In the entries below, which lines run from the one containing "- About 7 us" to the one containing "The prediction was 229.2"? Copy exactly those lines, ends included, and no others.

_DATA TO EXAMINE_.
* * *

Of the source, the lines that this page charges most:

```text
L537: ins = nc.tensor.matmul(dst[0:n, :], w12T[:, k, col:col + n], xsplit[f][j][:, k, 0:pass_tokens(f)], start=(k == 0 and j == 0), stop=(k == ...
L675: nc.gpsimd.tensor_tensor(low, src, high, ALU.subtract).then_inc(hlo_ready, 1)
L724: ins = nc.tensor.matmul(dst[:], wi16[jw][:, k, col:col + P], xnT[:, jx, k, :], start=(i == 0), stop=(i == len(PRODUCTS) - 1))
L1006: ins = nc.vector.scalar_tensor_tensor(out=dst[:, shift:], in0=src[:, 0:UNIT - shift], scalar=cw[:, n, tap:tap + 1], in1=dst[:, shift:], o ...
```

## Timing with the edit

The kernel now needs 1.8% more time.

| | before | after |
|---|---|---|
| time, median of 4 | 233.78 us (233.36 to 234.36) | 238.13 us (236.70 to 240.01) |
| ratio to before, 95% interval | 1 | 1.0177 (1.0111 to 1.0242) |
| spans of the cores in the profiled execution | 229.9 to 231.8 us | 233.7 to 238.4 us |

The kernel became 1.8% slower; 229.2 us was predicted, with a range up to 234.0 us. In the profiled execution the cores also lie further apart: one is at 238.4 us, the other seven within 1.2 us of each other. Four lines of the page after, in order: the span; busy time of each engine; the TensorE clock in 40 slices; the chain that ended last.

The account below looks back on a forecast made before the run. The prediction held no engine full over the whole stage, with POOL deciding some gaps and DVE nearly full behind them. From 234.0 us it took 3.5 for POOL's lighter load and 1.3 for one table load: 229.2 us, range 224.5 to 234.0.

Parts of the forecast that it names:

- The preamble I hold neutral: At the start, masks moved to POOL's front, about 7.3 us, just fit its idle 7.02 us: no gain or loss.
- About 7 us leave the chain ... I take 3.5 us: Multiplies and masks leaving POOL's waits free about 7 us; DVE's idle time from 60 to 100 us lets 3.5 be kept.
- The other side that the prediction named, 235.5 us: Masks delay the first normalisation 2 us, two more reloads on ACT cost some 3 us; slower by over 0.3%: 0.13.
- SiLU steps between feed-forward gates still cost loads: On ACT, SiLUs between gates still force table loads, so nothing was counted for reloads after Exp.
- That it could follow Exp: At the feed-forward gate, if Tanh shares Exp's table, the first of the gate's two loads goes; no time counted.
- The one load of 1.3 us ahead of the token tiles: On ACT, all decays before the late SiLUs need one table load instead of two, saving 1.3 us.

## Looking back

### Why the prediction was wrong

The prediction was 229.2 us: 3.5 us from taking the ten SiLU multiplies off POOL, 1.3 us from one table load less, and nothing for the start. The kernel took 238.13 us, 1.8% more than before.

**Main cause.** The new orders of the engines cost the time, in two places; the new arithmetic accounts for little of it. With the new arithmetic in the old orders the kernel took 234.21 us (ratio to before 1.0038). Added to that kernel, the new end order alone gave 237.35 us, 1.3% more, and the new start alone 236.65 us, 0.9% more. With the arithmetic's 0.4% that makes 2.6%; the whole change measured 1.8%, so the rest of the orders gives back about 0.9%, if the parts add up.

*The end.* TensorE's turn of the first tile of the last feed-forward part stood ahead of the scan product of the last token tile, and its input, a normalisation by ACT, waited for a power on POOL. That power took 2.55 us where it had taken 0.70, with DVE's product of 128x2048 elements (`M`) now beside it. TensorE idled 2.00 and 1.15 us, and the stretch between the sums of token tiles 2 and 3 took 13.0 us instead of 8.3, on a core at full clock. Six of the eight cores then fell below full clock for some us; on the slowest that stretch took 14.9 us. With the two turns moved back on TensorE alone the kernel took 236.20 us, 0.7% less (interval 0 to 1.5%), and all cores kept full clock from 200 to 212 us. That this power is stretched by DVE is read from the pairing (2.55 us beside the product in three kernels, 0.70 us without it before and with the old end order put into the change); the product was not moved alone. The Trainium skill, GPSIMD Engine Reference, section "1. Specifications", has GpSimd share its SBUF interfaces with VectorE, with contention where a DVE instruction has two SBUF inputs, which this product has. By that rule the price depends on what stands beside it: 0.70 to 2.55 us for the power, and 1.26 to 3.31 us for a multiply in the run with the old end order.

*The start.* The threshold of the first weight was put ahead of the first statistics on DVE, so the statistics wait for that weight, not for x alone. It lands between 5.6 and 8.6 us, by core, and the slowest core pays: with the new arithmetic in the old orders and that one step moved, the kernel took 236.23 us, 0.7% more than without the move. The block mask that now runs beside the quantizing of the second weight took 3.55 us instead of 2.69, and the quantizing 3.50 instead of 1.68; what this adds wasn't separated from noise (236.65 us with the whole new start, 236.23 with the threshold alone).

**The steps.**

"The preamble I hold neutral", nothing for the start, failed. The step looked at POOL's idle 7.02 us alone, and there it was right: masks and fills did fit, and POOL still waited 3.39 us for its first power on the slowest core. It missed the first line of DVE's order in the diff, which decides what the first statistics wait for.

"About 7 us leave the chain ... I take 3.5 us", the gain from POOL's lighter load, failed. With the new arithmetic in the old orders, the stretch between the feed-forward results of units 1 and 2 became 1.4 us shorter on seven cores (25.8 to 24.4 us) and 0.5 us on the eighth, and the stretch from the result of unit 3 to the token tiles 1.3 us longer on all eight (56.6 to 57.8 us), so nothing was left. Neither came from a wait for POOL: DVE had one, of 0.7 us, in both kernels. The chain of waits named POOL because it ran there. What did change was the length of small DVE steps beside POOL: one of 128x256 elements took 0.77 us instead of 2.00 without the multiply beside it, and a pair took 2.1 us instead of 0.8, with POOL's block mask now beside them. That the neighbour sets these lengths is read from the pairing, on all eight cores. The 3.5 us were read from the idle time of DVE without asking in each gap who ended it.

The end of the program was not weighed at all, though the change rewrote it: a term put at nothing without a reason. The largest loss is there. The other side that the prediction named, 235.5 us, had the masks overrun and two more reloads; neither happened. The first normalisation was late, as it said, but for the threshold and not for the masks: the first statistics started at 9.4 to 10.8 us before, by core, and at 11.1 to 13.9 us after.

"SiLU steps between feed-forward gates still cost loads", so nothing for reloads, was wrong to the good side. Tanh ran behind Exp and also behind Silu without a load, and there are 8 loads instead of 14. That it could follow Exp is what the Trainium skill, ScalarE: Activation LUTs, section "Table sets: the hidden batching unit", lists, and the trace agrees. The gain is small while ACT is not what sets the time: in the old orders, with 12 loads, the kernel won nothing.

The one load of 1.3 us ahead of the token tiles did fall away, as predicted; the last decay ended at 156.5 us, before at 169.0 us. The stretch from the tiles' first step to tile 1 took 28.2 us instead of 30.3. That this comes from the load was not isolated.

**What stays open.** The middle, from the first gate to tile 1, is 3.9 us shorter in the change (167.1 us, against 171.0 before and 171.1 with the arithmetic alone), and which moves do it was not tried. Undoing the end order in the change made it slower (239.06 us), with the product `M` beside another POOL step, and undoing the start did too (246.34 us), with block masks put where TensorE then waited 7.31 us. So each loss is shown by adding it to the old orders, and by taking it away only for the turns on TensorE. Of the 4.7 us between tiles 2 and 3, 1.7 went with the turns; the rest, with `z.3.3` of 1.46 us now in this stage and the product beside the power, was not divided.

* * *

_RESULT_.
- About 7 us leave the chain ... I take 3.5 us: Multiplies and masks leaving POOL's waits free about 7 us; DVE's idle time from 60 to 100 us lets 3.5 be kept.
- The other side that the prediction named, 235.5 us: Masks delay the first normalisation 2 us, two more reloads on ACT cost some 3 us; slower by over 0.3%: 0.13.
- SiLU steps between feed-forward gates still cost loads: On ACT, SiLUs between gates still force table loads, so nothing was counted for reloads after Exp.
- That it could follow Exp: At the feed-forward gate, if Tanh shares Exp's table, the first of the gate's two loads goes; no time counted.
- The one load of 1.3 us ahead of the token tiles: On ACT, all decays before the late SiLUs need one table load instead of two, saving 1.3 us.

## Looking back

### Why the prediction was wrong

The prediction was 229.2 us: 3.5 us from taking the ten SiLU multiplies off POOL, 1.3 us from one table load less, and nothing for the start. The kernel took 238.13 us, 1.8% more than before.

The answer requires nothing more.